Ken Vandermark

The Field Within A Line
(Corbett vs. Dempsey)

Chicagoan saxophonist Ken Vandermark has established himself as an important figure in “outside” jazz. But the operative “O”-word, often misunderstood or confining, engages dimensions and references beyond simpler descriptions, a point embodied in Vandermark’s striking new solo album. It kicks off the Corbett vs. Dempsey label’s Black Cross Solo Series, linked to artwork by famed Chicago-born artist Christopher Wool.

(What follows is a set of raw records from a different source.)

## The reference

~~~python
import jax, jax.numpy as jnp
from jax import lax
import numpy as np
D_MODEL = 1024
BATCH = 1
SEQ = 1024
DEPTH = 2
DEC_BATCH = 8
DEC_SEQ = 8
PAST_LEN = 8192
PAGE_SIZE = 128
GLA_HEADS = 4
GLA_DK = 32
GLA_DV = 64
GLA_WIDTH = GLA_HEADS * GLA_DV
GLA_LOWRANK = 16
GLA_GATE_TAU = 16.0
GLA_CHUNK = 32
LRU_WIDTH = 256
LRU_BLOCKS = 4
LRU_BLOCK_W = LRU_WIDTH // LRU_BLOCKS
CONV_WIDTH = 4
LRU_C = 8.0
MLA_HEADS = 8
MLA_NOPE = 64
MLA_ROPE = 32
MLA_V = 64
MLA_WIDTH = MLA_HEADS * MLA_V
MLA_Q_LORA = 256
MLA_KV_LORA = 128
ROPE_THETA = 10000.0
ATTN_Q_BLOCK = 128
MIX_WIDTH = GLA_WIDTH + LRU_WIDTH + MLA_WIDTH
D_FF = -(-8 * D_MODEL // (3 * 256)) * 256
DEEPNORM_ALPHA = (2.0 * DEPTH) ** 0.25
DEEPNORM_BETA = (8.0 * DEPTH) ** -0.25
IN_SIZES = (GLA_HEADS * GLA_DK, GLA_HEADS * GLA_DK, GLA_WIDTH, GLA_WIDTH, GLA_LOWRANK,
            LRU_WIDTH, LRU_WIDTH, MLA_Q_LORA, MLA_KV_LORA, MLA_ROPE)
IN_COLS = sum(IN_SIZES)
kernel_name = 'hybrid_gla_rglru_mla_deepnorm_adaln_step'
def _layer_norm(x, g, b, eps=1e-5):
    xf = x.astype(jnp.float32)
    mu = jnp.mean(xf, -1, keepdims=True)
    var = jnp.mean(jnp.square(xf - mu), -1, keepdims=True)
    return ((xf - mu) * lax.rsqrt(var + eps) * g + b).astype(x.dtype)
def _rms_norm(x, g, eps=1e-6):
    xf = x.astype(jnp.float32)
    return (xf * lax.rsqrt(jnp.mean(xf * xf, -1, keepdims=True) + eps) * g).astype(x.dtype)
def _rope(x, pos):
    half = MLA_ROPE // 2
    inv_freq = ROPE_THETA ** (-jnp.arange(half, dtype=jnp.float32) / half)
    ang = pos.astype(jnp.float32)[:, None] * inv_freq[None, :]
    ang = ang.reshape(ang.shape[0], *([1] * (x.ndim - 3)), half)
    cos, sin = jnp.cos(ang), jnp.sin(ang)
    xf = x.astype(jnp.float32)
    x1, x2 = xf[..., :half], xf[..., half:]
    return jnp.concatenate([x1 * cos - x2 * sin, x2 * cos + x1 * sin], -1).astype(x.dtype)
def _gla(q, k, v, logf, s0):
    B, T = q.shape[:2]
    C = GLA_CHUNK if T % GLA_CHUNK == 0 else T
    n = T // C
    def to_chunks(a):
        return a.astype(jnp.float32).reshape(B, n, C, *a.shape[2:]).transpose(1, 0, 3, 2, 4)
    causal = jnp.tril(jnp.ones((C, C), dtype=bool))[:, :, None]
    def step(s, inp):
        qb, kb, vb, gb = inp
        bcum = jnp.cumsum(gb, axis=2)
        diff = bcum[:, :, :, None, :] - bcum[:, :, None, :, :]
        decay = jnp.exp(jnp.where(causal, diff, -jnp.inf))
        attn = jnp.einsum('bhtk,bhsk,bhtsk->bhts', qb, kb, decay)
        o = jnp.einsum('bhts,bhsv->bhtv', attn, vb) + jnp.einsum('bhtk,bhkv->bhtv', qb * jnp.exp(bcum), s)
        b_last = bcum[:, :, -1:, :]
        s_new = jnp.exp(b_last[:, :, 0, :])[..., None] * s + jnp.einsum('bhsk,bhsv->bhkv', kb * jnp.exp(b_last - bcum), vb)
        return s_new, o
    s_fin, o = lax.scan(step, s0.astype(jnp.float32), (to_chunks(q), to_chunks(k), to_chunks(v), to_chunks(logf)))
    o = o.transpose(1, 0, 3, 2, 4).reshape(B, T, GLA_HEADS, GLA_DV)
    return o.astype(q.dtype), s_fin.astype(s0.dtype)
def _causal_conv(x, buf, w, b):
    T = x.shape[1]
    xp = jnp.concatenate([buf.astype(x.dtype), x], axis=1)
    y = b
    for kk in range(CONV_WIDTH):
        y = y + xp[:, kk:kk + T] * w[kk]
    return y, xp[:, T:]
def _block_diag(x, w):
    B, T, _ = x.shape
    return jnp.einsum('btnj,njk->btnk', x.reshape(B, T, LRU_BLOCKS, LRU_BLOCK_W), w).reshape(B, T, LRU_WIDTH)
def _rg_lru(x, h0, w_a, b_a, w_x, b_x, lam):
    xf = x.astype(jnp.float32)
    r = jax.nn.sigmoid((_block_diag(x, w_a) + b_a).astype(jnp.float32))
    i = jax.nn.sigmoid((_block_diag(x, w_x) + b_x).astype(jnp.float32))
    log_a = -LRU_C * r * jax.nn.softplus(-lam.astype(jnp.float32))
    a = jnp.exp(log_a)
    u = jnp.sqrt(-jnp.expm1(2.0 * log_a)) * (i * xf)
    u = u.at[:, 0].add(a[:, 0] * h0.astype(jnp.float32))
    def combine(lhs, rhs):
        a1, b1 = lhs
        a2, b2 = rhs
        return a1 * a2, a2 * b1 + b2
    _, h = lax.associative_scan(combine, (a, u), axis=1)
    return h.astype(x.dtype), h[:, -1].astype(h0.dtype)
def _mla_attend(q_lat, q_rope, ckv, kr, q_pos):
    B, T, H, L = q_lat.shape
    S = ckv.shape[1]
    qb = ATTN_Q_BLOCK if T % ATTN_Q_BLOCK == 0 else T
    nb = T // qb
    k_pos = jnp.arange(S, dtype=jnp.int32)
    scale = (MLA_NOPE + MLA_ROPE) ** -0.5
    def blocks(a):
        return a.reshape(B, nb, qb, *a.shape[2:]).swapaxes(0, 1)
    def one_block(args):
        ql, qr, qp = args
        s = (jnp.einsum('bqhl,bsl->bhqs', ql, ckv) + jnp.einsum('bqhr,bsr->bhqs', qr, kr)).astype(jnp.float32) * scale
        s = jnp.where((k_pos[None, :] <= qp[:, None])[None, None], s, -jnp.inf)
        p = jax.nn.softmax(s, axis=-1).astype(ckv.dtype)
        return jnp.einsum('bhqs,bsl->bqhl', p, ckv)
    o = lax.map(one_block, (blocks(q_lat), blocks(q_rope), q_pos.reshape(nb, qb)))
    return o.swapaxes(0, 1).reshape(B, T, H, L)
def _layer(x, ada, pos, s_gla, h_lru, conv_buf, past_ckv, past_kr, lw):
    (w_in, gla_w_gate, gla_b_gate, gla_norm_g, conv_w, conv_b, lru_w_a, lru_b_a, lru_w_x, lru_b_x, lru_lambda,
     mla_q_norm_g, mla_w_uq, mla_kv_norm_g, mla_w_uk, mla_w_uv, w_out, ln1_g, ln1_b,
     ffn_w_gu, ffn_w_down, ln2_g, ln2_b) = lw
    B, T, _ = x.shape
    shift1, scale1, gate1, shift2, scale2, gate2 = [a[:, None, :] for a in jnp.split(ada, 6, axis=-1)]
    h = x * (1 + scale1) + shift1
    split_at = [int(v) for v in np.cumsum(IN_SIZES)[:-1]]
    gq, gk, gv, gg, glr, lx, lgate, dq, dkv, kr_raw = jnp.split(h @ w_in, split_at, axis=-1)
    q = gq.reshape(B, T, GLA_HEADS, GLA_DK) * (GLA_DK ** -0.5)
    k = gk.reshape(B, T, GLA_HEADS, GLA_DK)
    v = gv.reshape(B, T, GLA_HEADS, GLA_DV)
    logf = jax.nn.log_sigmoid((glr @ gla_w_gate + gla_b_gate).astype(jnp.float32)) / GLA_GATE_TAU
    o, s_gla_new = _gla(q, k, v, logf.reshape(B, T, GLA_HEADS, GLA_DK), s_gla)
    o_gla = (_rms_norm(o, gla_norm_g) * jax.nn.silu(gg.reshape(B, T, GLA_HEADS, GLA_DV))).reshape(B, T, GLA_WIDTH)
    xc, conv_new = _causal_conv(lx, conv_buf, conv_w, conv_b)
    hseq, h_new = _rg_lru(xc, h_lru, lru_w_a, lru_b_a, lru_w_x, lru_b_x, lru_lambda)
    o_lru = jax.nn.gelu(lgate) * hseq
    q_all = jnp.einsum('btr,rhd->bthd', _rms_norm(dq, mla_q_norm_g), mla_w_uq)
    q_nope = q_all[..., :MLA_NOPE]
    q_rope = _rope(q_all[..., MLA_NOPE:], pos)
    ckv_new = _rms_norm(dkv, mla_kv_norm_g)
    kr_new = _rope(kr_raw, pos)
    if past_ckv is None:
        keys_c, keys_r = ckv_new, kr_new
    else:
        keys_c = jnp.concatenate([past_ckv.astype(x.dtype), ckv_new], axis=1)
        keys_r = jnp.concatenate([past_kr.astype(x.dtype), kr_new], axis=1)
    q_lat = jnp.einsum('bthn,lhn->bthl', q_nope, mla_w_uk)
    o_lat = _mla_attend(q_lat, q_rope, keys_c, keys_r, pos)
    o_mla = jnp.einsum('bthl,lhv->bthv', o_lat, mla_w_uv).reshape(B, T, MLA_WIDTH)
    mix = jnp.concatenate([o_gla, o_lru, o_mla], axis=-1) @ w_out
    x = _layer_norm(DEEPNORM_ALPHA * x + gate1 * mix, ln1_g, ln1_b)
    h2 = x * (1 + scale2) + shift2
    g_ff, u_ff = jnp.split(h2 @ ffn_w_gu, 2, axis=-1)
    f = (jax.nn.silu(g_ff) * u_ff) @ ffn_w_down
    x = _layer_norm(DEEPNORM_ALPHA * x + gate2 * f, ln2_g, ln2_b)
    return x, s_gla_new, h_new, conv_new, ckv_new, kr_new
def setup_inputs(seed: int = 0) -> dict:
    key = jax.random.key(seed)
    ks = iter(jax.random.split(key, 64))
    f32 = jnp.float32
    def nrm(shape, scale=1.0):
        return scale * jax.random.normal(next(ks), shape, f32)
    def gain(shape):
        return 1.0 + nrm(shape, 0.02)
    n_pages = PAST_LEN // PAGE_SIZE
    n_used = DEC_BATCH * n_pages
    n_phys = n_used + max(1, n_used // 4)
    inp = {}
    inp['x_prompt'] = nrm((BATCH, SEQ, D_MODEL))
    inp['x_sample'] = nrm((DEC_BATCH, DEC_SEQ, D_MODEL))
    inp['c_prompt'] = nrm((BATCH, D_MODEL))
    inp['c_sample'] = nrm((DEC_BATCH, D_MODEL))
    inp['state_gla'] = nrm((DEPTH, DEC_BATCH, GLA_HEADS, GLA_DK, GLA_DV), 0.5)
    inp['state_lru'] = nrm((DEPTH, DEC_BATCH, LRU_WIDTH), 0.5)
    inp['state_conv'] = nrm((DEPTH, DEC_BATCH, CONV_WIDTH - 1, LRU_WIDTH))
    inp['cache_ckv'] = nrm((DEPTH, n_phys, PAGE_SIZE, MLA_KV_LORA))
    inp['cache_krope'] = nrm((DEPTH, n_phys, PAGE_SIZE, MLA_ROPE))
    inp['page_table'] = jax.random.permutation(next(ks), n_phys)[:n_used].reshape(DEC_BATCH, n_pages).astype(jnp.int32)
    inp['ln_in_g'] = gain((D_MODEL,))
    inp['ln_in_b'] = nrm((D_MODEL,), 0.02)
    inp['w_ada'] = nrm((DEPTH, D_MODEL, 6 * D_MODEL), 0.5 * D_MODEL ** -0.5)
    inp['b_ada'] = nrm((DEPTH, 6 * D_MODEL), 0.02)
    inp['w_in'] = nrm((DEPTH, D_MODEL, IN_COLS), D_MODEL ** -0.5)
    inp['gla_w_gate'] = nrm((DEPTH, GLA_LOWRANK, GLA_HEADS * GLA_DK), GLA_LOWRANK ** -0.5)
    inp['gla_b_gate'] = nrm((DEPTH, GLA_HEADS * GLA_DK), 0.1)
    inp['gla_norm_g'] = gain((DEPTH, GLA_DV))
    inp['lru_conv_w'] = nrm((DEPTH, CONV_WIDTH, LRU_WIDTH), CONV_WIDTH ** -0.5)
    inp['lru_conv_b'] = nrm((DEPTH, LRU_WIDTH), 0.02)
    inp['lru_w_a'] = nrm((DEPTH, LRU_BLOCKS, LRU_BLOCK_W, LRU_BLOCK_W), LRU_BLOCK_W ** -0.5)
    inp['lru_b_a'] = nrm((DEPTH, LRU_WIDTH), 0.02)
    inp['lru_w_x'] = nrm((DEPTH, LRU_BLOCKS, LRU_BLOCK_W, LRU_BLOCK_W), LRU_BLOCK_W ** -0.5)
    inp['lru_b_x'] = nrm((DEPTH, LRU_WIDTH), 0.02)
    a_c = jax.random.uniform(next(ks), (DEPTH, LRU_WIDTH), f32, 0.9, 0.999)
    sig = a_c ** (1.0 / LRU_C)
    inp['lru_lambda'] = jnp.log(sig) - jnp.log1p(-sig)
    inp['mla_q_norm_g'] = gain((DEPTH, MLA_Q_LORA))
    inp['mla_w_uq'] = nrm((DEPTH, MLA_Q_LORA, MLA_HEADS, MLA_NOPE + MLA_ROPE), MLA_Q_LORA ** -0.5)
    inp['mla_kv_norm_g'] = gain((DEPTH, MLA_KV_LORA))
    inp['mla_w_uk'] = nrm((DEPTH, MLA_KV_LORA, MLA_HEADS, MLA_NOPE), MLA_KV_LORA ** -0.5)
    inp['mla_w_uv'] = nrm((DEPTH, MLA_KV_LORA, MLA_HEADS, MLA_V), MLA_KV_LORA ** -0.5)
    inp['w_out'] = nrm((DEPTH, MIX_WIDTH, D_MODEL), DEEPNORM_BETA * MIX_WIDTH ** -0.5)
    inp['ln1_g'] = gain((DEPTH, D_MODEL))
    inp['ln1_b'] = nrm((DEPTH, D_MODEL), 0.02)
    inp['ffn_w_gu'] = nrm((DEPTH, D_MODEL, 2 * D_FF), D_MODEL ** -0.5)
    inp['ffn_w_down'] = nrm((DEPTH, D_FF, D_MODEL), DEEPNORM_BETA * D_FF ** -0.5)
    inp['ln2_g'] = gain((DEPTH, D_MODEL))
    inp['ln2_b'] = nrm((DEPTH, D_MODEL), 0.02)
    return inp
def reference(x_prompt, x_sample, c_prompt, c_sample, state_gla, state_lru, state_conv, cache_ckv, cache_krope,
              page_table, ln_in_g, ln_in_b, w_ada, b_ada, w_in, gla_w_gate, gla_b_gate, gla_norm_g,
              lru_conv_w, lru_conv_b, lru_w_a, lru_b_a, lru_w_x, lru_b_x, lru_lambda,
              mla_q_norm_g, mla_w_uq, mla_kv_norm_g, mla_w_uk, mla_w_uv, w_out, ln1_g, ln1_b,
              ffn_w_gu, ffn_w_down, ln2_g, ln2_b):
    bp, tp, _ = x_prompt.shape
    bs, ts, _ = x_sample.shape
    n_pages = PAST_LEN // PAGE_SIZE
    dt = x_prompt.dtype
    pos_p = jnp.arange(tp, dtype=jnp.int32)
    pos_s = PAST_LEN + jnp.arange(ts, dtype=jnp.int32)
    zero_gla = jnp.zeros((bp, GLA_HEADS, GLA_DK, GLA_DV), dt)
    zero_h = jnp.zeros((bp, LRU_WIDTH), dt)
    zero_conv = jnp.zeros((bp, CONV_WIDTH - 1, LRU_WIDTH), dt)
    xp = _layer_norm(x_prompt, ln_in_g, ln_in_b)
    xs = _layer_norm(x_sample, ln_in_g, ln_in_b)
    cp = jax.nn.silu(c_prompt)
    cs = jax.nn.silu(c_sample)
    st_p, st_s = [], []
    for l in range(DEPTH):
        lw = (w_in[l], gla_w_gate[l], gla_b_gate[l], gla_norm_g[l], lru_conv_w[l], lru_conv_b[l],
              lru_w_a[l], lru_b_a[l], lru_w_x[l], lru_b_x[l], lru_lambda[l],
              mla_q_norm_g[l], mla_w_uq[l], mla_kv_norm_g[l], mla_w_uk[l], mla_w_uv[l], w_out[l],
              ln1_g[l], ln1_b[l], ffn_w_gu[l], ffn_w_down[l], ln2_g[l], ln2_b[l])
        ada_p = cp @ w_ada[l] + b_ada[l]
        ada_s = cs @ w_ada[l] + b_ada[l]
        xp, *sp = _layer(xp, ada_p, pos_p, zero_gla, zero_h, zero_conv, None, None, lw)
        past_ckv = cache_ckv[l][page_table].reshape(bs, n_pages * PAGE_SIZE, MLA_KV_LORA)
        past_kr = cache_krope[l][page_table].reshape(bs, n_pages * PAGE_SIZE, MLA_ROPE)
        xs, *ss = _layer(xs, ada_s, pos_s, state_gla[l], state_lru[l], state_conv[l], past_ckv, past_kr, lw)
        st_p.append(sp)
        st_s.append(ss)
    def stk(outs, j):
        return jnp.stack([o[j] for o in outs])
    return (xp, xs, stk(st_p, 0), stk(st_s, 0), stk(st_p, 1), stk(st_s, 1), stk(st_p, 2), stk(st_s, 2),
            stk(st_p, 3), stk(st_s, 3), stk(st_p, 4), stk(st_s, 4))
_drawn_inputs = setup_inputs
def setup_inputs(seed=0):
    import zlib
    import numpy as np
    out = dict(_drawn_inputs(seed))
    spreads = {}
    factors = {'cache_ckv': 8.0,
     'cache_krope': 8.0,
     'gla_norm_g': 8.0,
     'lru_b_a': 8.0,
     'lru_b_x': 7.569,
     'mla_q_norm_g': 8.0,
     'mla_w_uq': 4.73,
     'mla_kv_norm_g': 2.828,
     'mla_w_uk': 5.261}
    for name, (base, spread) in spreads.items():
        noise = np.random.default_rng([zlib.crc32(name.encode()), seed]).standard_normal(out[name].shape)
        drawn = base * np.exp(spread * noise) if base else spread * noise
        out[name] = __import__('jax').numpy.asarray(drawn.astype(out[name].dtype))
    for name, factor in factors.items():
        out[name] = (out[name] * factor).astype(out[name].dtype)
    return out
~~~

The Field Within A Line implies larger statements and concepts through small and subtle gestures. The dozen pieces here convey a breadth beyond the solo context’s leanness of means. Vandermark is in no rush to fill spaces, instead embracing them, making each count.

The album’s short-ish pieces pay tribute to artistic heroes from music (including avant-icon Anthony Braxton and Coleman Hawkins on “No Other Suit”), but more often in the fields of fine art and cinema. For example, a pained figuration seeps through his ode to painter Francis Bacon (“Counter Space”). A deceptive litheness lines his bass clarinet ode to poetic directors Robert Bresson and Abbas Kiorastami (“Another Household Word”).

Closer to home turf, he blows a bluesy haiku on “Shared Testament,” honoring Chicago saxist/trumpeter Joe McPhee and his own jazz scribe father, Stu Vandermark. The outsider comes in out of the cold, in heartfelt homage mode.